También recordó que alguna vez, alguien le contó aterradoras historias de la sicurí. Que la sicurí vive muchos, muchísimos años. Era posible... Algunas son tan grandes que alcanzan los treinta metros de longitud. Era posible... porque en una oportunidad él llegó a ver el cuero curtido que un cazador tenía como trofeo en su casa, allá en el norte y aquel cuero tenía más de veintidós metros de largo por dos y medio de ancho. Aunque al curtirlos se estiran, era posible... Dicen que la sicurí siempre vive en los grandes ríos; que en épocas de crecida se adueña de una laguna, a la que llega por ríos subterráneos; que si se mata la sicurí de una laguna, esta se seca; que se come terneros enteros; que paraliza a su presa con la mirada (como los tigres) y luego la absorbe a la distancia; que se ceba con carne humana, (como los tigres); que lee la mente de las personas; que sus víctimas se reencarnan en ella...

Varias veces le recomendó a su compañera que no viaje al borde de la embarcación. Menos aún con el niño en brazos. Que cuando los remolinos del agua se acercan, allí viene "la madre". Él había logrado evitar los encuentros con "La Madre del Río", como le dicen allá, por el norte, a la anaconda. No lo había hecho por temor, simplemente por la precaución natural de supervivencia en un medio tan hostil como este.

Siempre opinó que hubiera preferido saber con anticipación lo que iba a suceder, y así poder esperar tranquila y serenamente los acontecimientos. La incertidumbre que lo invadía ante el desconocimiento de los hechos futuros, era terrible. Por eso envidiaba a las religiones orientales que esperan la muerte con resignación y mansedumbre, pues saben que inexorablemente debe ocurrir. En cambio nosotros, hemos aprendido a mirar la muerte como algo externo y ajeno, como algo inaccesible e inalcanzable, como inclusive, algo que quizás podemos evitar.

Después de varias semanas de búsqueda llegó aquella madrugada en la que presintió el encuentro y se preparó especialmente en su canoa. Por primera vez en la vida creyó saber con certeza lo que iba a ocurrir: encontraría la sicurí que buscaba y vengaría la muerte de su esposa y de su hijo. Entonces apretó con más fuerza que nunca el machete entre sus manos y esperó. Tuvo un pequeño sobresalto cuando a la distancia vio acercarse el primer remolino, pero rápidamente recobró la calma. Observó cómo aumentaba el número de remolinos, cada vez más cerca y de mayor tamaño. Cuando el último llegue al borde de la balsa será la hora, y desde allí, desde el centro mismo del torbellino, aparecerán las enormes fauces de la bestia.
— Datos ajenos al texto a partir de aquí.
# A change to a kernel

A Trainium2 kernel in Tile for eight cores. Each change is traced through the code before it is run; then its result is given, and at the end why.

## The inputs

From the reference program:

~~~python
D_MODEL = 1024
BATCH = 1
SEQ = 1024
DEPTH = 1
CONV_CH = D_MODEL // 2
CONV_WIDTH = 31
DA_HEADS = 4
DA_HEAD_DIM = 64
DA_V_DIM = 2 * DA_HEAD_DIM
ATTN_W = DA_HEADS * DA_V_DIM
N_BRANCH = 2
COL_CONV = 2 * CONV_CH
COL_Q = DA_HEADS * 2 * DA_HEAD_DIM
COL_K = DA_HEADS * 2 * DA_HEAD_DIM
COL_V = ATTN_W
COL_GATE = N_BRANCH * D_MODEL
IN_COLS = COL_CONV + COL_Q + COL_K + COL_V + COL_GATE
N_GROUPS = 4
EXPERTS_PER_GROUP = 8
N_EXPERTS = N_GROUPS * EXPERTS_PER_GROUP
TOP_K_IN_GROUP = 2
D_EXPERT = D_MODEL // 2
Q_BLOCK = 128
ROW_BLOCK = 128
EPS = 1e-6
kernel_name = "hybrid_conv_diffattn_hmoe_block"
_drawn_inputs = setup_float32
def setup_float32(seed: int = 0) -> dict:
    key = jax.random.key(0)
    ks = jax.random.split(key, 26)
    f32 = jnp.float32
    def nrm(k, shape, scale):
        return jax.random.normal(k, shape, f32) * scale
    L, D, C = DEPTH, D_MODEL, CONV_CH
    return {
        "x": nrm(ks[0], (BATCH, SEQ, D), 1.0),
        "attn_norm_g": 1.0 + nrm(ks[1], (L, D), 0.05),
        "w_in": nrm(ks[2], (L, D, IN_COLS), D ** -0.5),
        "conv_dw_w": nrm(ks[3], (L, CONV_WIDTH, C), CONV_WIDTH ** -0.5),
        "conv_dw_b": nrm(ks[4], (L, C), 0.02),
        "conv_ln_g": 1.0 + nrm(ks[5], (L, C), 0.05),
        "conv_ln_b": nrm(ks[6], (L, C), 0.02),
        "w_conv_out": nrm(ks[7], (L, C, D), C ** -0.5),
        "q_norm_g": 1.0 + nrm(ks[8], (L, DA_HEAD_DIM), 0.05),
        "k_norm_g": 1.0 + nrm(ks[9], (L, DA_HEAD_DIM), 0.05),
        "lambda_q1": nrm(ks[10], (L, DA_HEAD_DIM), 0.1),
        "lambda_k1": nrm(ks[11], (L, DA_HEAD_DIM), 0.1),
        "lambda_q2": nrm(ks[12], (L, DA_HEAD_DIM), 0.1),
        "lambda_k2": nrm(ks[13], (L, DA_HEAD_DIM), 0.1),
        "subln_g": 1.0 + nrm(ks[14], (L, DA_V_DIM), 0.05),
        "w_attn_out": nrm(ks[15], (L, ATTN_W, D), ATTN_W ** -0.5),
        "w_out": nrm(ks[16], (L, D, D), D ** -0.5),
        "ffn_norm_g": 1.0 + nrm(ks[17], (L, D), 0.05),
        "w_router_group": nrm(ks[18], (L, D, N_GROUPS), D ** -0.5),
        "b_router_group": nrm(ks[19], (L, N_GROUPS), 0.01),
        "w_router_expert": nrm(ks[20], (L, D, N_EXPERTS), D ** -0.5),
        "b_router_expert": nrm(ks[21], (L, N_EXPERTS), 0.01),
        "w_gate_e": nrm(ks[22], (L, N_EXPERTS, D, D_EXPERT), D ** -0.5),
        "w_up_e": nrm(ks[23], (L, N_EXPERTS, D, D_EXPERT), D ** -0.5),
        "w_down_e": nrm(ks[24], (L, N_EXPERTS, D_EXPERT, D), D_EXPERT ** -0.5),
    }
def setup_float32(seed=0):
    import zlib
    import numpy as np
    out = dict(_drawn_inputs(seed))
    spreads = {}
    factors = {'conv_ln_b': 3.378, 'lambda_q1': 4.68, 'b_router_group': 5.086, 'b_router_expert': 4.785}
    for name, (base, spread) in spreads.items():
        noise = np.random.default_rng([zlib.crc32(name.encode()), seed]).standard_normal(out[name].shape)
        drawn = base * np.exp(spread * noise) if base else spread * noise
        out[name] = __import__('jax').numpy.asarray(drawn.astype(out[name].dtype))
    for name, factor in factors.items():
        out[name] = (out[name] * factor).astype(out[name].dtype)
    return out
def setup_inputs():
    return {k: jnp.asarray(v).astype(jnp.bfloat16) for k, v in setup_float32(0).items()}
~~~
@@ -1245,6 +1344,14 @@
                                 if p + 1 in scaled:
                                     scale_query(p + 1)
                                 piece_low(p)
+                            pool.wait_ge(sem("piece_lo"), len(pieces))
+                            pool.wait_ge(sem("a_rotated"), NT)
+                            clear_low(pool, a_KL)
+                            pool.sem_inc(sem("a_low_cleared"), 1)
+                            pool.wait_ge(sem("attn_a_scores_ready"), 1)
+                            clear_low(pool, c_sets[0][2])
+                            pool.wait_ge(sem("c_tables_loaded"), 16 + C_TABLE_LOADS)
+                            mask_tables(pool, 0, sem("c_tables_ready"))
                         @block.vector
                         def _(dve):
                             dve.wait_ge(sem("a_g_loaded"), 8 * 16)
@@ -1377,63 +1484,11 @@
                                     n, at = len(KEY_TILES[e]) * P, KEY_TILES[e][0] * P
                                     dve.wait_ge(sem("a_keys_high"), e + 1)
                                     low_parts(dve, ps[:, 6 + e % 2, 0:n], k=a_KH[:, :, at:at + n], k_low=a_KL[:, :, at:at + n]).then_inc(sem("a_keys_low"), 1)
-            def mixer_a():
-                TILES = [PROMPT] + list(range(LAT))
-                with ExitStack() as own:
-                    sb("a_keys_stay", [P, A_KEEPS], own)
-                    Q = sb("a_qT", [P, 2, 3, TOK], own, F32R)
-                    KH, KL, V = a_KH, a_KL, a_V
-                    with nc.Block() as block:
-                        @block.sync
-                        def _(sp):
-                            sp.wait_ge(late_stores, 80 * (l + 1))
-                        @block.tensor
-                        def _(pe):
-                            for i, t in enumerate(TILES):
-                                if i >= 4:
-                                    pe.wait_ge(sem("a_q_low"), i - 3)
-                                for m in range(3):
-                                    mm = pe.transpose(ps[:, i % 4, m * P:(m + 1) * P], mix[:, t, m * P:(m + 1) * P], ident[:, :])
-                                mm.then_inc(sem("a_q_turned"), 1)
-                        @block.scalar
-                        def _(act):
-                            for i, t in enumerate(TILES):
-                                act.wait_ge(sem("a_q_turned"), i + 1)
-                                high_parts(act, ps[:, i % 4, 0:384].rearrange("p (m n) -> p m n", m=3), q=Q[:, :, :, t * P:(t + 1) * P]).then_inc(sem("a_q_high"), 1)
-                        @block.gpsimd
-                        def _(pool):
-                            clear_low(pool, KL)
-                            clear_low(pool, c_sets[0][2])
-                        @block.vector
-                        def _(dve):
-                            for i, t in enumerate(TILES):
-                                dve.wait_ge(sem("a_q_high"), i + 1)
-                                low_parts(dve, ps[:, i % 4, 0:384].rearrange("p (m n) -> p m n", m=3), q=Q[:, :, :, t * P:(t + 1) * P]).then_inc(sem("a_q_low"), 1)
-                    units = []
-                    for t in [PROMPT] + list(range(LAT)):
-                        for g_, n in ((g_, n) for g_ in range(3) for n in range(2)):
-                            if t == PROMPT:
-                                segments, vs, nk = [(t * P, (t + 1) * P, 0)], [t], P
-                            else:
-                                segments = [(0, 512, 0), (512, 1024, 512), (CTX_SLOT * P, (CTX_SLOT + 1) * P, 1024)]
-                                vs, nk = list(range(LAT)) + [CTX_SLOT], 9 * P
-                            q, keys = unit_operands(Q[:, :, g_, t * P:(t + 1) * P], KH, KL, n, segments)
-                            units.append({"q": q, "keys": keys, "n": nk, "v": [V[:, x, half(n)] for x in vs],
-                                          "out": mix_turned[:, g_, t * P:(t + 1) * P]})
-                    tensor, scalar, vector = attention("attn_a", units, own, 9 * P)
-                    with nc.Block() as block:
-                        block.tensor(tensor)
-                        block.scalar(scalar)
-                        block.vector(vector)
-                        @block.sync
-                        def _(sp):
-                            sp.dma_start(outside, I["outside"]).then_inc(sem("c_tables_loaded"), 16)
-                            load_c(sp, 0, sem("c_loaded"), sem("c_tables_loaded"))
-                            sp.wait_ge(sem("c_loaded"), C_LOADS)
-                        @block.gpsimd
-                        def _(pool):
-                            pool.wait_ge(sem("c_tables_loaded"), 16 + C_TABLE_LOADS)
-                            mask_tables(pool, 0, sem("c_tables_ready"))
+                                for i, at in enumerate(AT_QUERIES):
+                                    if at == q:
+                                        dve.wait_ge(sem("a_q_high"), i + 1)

Pero en ese preciso momento de tensa espera sucedió lo inexplicable, todo aquello que con tanto esfuerzo de años había logrado remitir a la oscuridad del olvido, apareció de pronto diáfano y nítido ante sus ojos. El terrible pasado que había querido sepultar para siempre, retornó transparente y límpido. Pero no tuvo tiempo para detenerse a pensar en él. Con todos los espectros en su mente, enfrentó a la bestia machete en mano; la golpeó con todas sus fuerzas, con las fuerzas desmedidas y sobrehumanas que otorga un odio inmortal, la golpeó con rabia y placer hasta extenuarse y fue entonces cuando lo invadió una paz infinita. Una paz que lo inundó y coexistió con todos los fantasmas de su mente. Una paz perfecta. Y se sintió lánguido, como jamás se había sentido, flotando en un espacio oscuro e interminable.

Jamás pudo explicarse por qué, desde entonces, siente una incontrolable satisfacción al atacar las canoas de los pescadores con sus enormes fauces abiertas.